Early on, I passed a fellow about my age who was doing a short three-night trip.  I spent a bit of time at the Lion's Head Pothole, marveling at the sheer power and artistry of the glaciers; a lone woman hiker passed me here and called out a greeting.  I saw no-one else until I arrived at the wilderness camp at McKay's Harbour.  Here, above the camp, I happened upon two mountain bikers.  They were, of course, walking their bikes, and I knew they would continue to do so until they were down at ground level at Lion's Head; the terrain was much too rocky. 
On the south side of the peninsula it got rockier yet, and took me a fair length of time to get through.  The views off the sheer, unguarded cliffs were magnificent; I'm sure I could see the CN Tower!  I watched cormorants on a rock below, spreading their wings to dry. 
The terrain changed as I drew closer to the hamlet of Barrow Bay.  It became much less rocky, and easier underfoot.  I passed a young fellow with his dog who, he informed me, was named Eve.  They were out for a run and were hoping to make it around the Lion's Head peninsula.  He was quite astonished to discover he'd only made it halfway up the bottom side, but set out again with renewed vigour.  I didn't have the heart to tell him about the rocks that awaited him.
I had previously arranged with a local couple to camp in their front yard on this evening.  There were no accommodation facilities of any kind in this area, and when my research had discovered a now-defunct bed-and-breakfast, I threw myself at the owners' mercy.  They very graciously went along with the camping idea, until I arrived that evening.  When I hobbled up to their front door, they basically threw it open wide, taking me in and giving me a bed for the night.  It was very much appreciated and I shall always remember their kindness.


Days Three and Four, July 7 and 8: "Improvising and Recuperating". Mtn Trout Camp to Lion's Head, 37.0 km.
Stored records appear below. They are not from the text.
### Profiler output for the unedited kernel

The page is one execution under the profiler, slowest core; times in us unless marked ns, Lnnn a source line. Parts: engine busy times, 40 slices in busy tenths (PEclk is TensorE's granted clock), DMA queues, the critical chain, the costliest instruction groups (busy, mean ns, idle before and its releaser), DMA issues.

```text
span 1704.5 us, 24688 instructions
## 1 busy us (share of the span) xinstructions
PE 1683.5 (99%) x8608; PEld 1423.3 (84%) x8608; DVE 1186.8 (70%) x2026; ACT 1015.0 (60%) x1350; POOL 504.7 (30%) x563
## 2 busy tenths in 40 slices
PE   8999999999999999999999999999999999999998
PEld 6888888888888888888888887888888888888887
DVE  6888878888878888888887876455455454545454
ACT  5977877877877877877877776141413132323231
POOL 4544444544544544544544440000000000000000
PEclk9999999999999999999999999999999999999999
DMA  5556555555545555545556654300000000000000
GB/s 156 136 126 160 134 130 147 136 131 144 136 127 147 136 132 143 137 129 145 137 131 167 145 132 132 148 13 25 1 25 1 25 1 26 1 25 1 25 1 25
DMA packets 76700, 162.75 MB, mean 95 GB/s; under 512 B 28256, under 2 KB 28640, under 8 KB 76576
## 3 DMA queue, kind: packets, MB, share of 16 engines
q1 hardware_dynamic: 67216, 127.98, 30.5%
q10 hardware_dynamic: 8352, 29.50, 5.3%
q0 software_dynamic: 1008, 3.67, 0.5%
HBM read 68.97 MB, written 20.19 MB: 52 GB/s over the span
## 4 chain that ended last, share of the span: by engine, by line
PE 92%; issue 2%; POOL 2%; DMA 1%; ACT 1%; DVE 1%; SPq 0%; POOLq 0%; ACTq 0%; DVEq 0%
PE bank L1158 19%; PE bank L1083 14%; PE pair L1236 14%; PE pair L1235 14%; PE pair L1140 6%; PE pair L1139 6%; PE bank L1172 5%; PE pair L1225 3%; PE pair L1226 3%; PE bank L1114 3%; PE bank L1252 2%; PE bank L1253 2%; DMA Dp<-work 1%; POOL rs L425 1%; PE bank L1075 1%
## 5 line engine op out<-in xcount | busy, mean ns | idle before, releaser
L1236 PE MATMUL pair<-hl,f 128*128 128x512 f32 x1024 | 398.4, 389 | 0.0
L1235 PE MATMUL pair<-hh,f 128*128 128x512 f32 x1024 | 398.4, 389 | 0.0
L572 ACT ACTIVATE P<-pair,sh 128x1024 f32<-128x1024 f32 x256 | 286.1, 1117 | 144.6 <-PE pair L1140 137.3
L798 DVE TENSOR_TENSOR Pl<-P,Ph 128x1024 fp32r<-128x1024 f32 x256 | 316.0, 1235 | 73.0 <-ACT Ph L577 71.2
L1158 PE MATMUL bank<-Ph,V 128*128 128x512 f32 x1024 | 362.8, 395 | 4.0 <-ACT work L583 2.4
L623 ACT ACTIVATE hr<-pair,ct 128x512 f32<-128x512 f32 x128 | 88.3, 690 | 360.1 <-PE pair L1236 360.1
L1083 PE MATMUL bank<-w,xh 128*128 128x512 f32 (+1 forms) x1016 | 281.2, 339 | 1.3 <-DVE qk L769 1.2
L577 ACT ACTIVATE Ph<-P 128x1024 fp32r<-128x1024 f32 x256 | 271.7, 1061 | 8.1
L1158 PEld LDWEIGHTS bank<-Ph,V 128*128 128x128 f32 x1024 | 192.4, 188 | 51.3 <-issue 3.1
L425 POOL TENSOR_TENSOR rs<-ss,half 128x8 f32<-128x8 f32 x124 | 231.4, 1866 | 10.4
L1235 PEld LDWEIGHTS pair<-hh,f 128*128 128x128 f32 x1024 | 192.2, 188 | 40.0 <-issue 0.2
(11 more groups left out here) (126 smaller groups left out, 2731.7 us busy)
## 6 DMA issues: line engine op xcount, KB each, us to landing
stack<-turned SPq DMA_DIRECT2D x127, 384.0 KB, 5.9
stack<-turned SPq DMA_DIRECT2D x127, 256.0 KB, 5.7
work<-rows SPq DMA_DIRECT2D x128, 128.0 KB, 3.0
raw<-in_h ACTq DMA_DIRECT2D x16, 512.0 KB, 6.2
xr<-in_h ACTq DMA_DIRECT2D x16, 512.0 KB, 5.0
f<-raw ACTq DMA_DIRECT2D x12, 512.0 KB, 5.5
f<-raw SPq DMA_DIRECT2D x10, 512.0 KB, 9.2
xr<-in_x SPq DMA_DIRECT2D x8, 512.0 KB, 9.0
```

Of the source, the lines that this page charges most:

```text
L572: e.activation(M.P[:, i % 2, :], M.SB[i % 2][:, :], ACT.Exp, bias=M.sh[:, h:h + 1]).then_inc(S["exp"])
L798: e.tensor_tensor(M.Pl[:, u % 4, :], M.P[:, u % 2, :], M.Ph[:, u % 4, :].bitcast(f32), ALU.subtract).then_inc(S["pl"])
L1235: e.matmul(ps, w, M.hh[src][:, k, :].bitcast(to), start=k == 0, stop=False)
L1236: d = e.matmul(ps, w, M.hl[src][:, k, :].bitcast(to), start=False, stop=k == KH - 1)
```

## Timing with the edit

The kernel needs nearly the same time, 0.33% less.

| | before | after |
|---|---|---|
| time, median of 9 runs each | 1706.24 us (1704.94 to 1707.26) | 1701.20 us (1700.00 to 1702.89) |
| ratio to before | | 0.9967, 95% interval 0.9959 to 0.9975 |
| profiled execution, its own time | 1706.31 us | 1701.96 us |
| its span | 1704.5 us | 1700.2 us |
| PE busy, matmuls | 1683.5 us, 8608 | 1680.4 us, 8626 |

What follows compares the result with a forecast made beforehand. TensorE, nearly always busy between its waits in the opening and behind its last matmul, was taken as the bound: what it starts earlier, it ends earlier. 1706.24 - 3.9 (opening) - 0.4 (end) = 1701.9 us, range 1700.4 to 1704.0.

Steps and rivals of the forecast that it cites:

The next morning, I woke up to sprinkling rain and protesting feet.  Upon doing a quick inventory of what was left of my food supply, I discovered I'd lost most of the breakfasts and some of the snacks to that blasted raccoon, but all the suppers in their vacuum-packed bags remained intact.  That was okay - I had extra suppers so could always eat those for brekkie if I needed to, and new supplies were coming Saturday.
The bearspray situation was grim, though.  I made arrangements to have another canister included with Saturday's food drop (thank you, Daryl, Danette and Dan!) and fervently hoped I wouldn't run into a maniacal bear til then.  Shaking the can I'd used, I thought there might be one more squirt left.
Then I turned my thoughts to the foot dilemma.  I made the decision to change the next two days' itinerary slightly:  rather than spend the first night at Reed's Dump and the second at McKay's Harbour, the two wilderness camps, I would set up base camp on the waterfront at Lion's Head for both nights and see about getting rides back to the trailheads in the mornings.  This would allow me to complete these hikes, but would also give my injured foot a rest from the extra weight of the pack.  As well, it would afford me time to attend the clinic in Lion's Head and have the toe taped properly.
After inquiring at the local pub I was able to find a retired couple to do the shuttling, and the plan worked out well.  The first day was very rainy, the kind of cold rain that chills you to the bone, so I was very glad I'd packed my heavy-duty raincoat.  Views were pretty much non-existent so I spent my time avoiding slipping on the wet rocks, and trying to figure out where I could find a llama to carry my pack.  When I didn't get anywhere with that, I considered becoming another Mr. Katz from Bryson's "A Walk in the Woods" (a wonderful read), and heave heavy items from my pack over the cliff indiscriminately.  Then I began to make a mental list of what I could send back with Dan on Saturday - did I really need that second can of propane?  What about the packed pair of pants - wouldn't the pair I was wearing do me for the week?
On the second day, the gorgeous weather returned, making for a great, albeit short, hike.  A red fox crossed my path, startling us both.  I stopped and found a geocache, and DNF'd (Did Not Find) another.
All in all, an enjoyable couple of days, though I would like to come back sometime and stay overnight at the two wilderness camps.  They both looked very cosy.


Wednesday 8 July 2015

Day Two, July 6: "Snarlings and Toenails". StormHaven to Mtn Trout Camp, 25.6 km, 10 hours.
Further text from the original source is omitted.